_Problem to work on_: Search the entries below for the line containing "L0_ffn_b1: float32 [8, 4096]"; from there to the end, return every line exactly and add nothing.

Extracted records
□ □ □ □ □

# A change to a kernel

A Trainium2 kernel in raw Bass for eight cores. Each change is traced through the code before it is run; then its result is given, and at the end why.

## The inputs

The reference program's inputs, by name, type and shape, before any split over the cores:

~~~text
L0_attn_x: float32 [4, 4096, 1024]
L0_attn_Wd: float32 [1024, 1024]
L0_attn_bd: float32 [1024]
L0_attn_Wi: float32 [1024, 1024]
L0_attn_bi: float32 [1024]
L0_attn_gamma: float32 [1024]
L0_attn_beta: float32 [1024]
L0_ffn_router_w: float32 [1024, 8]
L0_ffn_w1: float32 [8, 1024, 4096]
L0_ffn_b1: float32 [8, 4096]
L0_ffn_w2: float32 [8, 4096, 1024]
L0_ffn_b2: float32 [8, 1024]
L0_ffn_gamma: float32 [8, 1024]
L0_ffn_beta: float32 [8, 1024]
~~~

□ □ □ □ □

_Result below_:
L0_ffn_b1: float32 [8, 4096]
L0_ffn_w2: float32 [8, 4096, 1024]
L0_ffn_b2: float32 [8, 1024]
L0_ffn_gamma: float32 [8, 1024]
L0_ffn_beta: float32 [8, 1024]
~~~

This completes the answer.